Q: How can I differentiate adhesive capsulitis of the right shoulder from other shoulder conditions like rotator cuff tears or osteoarthritis during physical examination?

A: Differentiating adhesive capsulitis from other shoulder pathologies like rotator cuff tears or osteoarthritis requires a thorough physical exam focusing on specific findings. Adhesive capsulitis presents with global loss of both active and passive range of motion, especially external rotation, abduction, and internal rotation, with a characteristic 'capsular pattern'. In contrast, rotator cuff tears typically exhibit weakness in active abduction and external rotation with preserved passive range of motion. Osteoarthritis may cause pain with movement and crepitus, but the range of motion restriction is less pronounced than in adhesive capsulitis. Painful arc testing, where pain is elicited between 60 and 120 degrees of abduction, can be positive in both rotator cuff tears and adhesive capsulitis, but the global restriction of motion is a key distinguishing feature of the latter. Consider implementing specific tests like the Apley scratch test and the Neer impingement test to aid in differential diagnosis.

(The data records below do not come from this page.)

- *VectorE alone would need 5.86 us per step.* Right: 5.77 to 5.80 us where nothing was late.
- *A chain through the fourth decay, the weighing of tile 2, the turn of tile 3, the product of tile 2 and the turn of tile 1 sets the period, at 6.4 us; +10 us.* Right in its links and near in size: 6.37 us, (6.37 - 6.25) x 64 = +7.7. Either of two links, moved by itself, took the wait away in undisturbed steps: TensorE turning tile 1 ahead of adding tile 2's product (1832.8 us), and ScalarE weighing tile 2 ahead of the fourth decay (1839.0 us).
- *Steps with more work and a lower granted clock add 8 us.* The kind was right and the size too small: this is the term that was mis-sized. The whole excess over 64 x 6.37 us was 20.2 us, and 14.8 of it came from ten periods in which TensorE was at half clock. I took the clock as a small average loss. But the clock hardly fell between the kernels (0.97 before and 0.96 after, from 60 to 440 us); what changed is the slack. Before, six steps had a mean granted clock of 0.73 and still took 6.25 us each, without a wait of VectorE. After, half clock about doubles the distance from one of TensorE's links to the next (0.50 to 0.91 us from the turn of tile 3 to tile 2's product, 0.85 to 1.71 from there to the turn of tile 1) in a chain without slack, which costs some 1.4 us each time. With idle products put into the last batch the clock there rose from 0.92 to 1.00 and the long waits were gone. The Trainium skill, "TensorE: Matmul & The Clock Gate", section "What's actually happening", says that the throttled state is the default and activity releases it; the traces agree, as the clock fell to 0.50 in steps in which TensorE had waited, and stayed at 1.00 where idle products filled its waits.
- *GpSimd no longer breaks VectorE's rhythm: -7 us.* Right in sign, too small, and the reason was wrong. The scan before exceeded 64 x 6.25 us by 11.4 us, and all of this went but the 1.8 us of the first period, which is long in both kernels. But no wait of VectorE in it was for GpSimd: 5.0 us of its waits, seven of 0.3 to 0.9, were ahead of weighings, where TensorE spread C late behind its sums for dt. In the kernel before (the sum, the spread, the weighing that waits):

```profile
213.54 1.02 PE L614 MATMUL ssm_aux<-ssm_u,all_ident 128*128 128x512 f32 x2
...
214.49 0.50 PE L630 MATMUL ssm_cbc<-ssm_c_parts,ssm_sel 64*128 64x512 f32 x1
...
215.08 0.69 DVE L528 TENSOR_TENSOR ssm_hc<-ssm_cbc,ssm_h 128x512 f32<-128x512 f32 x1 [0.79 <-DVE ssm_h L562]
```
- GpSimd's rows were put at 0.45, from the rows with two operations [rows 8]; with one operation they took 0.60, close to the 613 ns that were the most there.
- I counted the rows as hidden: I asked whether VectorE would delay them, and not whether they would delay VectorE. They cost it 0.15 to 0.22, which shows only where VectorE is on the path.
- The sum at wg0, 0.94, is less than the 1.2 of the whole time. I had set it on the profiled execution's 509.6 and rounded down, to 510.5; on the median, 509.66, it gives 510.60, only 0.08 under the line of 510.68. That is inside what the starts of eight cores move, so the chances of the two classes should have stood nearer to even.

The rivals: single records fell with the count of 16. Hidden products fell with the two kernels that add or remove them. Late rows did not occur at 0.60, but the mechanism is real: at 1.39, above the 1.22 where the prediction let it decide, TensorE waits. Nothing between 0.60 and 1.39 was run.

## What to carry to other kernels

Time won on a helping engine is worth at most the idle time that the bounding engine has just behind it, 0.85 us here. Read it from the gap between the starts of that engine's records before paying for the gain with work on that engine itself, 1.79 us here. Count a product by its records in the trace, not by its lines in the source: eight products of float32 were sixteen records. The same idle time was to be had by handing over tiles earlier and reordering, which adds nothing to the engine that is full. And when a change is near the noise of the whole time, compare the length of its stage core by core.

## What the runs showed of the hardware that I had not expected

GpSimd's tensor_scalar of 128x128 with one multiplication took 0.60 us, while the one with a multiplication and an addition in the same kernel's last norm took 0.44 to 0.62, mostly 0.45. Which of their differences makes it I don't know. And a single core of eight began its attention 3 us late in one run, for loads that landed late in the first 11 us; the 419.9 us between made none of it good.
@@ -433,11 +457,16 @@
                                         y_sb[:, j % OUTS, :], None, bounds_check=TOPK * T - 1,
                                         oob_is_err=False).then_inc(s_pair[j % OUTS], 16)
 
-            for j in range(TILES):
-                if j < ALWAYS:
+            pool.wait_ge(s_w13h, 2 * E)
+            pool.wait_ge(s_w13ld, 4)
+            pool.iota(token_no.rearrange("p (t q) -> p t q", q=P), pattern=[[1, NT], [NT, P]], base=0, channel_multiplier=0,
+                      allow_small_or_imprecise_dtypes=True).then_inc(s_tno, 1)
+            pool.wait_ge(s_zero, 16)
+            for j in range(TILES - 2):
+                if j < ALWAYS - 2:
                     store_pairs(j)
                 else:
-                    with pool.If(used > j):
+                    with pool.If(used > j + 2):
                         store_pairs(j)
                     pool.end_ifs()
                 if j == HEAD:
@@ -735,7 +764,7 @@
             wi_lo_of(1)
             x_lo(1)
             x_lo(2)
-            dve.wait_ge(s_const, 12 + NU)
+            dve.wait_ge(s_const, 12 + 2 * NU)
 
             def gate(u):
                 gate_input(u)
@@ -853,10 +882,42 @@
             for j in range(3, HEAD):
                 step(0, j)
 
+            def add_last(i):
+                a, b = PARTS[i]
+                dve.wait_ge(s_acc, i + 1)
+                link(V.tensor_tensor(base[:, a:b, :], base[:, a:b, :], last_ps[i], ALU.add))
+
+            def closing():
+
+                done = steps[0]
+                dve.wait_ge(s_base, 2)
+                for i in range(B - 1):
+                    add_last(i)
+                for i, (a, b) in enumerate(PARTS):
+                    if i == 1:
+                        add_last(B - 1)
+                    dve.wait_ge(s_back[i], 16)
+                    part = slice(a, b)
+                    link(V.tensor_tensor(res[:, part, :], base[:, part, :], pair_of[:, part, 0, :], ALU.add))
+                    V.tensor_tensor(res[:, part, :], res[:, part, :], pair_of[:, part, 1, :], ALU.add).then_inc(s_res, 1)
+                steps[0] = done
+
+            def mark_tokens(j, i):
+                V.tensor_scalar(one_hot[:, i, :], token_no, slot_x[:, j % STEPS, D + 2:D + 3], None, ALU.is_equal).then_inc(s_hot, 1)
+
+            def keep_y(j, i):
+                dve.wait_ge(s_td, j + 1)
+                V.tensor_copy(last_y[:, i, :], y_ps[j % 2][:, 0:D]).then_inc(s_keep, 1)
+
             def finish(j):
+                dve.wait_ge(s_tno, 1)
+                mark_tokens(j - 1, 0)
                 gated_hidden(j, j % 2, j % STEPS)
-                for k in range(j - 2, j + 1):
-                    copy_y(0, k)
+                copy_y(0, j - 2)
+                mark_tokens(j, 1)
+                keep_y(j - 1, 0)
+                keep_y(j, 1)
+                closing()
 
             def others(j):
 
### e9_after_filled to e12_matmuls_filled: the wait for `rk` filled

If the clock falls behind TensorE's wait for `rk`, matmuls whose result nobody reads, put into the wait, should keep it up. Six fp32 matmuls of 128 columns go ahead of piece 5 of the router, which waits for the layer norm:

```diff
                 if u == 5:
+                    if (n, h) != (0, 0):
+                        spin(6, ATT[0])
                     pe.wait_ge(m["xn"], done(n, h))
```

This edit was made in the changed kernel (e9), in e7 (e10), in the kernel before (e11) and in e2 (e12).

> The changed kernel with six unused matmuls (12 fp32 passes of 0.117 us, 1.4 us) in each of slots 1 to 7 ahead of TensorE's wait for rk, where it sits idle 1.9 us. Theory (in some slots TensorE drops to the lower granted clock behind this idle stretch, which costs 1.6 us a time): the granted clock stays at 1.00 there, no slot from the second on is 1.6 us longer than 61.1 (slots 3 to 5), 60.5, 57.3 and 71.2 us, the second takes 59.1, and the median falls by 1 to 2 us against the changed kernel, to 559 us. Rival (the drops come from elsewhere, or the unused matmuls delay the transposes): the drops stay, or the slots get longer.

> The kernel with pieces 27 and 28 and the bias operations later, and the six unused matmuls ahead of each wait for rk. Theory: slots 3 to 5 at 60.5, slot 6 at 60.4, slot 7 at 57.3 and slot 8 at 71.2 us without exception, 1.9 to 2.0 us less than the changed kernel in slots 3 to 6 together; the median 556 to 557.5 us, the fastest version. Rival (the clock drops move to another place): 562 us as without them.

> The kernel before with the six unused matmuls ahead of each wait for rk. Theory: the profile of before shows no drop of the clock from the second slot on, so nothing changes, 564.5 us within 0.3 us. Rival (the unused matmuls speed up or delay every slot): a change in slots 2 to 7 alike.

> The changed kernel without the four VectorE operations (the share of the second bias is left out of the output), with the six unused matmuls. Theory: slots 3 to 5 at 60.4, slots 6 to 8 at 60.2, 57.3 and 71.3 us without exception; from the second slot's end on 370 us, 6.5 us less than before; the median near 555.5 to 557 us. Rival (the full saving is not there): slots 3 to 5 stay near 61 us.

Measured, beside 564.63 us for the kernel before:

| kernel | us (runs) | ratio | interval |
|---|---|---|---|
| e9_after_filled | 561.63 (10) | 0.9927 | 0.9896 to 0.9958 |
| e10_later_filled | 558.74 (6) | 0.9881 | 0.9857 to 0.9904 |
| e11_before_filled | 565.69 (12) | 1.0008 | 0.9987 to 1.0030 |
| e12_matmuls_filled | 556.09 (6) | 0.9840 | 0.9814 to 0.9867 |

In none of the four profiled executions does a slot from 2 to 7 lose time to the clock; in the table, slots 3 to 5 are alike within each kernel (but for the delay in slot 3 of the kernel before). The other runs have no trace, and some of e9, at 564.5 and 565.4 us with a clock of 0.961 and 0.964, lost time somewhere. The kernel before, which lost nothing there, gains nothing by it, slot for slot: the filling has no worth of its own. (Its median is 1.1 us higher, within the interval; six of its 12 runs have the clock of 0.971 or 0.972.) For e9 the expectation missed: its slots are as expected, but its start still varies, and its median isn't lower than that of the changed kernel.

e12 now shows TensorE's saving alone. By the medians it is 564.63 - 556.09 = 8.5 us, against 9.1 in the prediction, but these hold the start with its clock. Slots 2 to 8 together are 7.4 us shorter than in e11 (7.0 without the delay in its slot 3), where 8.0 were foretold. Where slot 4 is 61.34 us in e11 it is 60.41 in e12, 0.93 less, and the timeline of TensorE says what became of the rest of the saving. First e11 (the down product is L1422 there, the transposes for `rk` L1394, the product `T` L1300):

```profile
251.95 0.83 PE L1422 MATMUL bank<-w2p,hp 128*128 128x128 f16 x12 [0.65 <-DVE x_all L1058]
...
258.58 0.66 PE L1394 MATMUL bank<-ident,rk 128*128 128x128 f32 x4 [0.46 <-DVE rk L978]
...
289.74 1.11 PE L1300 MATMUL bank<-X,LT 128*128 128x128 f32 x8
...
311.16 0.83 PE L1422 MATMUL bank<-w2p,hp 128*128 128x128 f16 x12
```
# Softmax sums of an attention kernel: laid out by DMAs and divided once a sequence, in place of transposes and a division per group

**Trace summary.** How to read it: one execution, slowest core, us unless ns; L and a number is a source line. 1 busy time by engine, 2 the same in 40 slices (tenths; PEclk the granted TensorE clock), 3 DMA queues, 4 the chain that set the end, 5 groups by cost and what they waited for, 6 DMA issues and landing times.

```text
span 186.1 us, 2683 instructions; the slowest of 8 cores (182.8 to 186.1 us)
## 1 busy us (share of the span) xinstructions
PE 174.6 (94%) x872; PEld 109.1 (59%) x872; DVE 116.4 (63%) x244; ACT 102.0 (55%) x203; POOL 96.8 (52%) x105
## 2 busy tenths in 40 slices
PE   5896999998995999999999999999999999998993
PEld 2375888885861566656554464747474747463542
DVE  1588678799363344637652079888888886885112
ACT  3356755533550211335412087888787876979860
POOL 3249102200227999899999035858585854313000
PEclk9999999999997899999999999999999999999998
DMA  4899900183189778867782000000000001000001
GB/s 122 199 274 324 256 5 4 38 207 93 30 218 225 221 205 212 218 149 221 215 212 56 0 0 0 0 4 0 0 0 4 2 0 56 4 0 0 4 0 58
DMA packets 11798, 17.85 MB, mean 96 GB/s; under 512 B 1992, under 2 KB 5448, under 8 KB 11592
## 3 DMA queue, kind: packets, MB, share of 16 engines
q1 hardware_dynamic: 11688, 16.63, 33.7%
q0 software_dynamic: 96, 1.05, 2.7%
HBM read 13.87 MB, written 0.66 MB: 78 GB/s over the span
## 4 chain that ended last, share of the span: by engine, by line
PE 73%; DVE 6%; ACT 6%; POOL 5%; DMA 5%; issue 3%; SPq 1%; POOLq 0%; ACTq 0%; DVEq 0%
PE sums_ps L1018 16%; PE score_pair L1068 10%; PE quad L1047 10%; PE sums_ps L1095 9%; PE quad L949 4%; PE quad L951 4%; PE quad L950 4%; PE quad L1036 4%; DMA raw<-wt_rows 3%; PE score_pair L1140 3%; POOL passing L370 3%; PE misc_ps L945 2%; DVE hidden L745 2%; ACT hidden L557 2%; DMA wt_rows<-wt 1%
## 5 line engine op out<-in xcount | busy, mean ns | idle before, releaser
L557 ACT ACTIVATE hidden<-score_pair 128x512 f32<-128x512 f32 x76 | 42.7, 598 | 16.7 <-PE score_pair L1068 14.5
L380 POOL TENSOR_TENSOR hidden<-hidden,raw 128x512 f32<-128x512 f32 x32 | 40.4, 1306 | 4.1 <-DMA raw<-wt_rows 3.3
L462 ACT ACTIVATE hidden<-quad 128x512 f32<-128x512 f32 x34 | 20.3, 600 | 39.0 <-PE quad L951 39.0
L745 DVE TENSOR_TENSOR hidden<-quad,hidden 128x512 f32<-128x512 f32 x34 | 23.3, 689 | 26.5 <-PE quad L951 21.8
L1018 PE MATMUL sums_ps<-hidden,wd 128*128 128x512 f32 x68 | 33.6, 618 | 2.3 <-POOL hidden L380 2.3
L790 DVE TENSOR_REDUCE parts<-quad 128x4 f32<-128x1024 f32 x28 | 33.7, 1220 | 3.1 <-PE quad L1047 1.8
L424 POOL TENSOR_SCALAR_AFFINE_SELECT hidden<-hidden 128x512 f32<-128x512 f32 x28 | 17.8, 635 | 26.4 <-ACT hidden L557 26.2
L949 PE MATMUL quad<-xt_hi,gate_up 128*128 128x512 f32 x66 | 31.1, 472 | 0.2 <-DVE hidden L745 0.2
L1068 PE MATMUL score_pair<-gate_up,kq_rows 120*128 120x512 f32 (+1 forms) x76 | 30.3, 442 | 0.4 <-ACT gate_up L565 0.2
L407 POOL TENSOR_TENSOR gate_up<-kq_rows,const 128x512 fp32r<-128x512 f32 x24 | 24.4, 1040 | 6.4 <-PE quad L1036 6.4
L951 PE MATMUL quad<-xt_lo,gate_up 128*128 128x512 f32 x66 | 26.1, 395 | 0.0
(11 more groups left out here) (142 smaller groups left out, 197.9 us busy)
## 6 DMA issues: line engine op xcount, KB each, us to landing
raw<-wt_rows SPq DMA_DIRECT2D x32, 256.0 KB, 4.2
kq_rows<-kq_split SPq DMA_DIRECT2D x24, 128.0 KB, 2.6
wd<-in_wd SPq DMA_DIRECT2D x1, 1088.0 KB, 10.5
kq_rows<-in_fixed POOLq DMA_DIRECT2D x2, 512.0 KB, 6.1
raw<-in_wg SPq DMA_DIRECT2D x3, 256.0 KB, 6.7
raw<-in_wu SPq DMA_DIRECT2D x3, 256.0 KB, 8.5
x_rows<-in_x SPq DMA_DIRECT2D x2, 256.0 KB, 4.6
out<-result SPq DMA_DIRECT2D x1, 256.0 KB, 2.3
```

Explore how imaging studies, such as X-rays and MRIs, can help rule out other conditions and confirm the diagnosis, particularly when differentiating between adhesive capsulitis and other shoulder pathologies.

Quick Tips

Practical Coding Tips
  • Code M75.01 right shoulder
  • Verify laterality in documentation
  • Check ROM limitations for Dx
  • Exclude other shoulder pathologies
  • Document pain and stiffness details

Documentation Templates

Patient presents with complaints consistent with adhesive capsulitis of the right shoulder, also known as frozen shoulder or shoulder stiffness.  Onset of right shoulder pain and restricted range of motion was reported as [Onset timeframe - e.g., gradual over the past three months, sudden following a fall].  Patient reports significant limitations in activities of daily living (ADLs) due to pain and stiffness, including difficulty with [Specific ADLs affected - e.g., dressing, reaching overhead, sleeping].  Physical examination reveals reduced active and passive range of motion in the right shoulder, particularly in [Specific ROM limitations - e.g., abduction, external rotation, flexion].  Palpation revealed tenderness around the [Specific location of tenderness - e.g., glenohumeral joint, anterior shoulder].  No crepitus was noted.  Strength testing was limited by pain but showed no significant weakness.  Differential diagnosis includes rotator cuff tear, glenohumeral arthritis, and shoulder impingement syndrome.  Current symptoms do not suggest cervical radiculopathy.  Diagnosis of adhesive capsulitis is based on clinical presentation, characteristic restriction in range of motion, and reported pain.  Initial treatment plan includes physical therapy focused on range of motion exercises, stretching, and modalities for pain management.  Patient education regarding the natural history of adhesive capsulitis and the importance of adherence to the prescribed therapy was provided.  Follow-up appointment scheduled in [Follow-up timeframe - e.g., four weeks] to assess response to treatment and consider additional interventions such as corticosteroid injections if necessary.  ICD-10 code M75.01 is assigned for right shoulder adhesive capsulitis.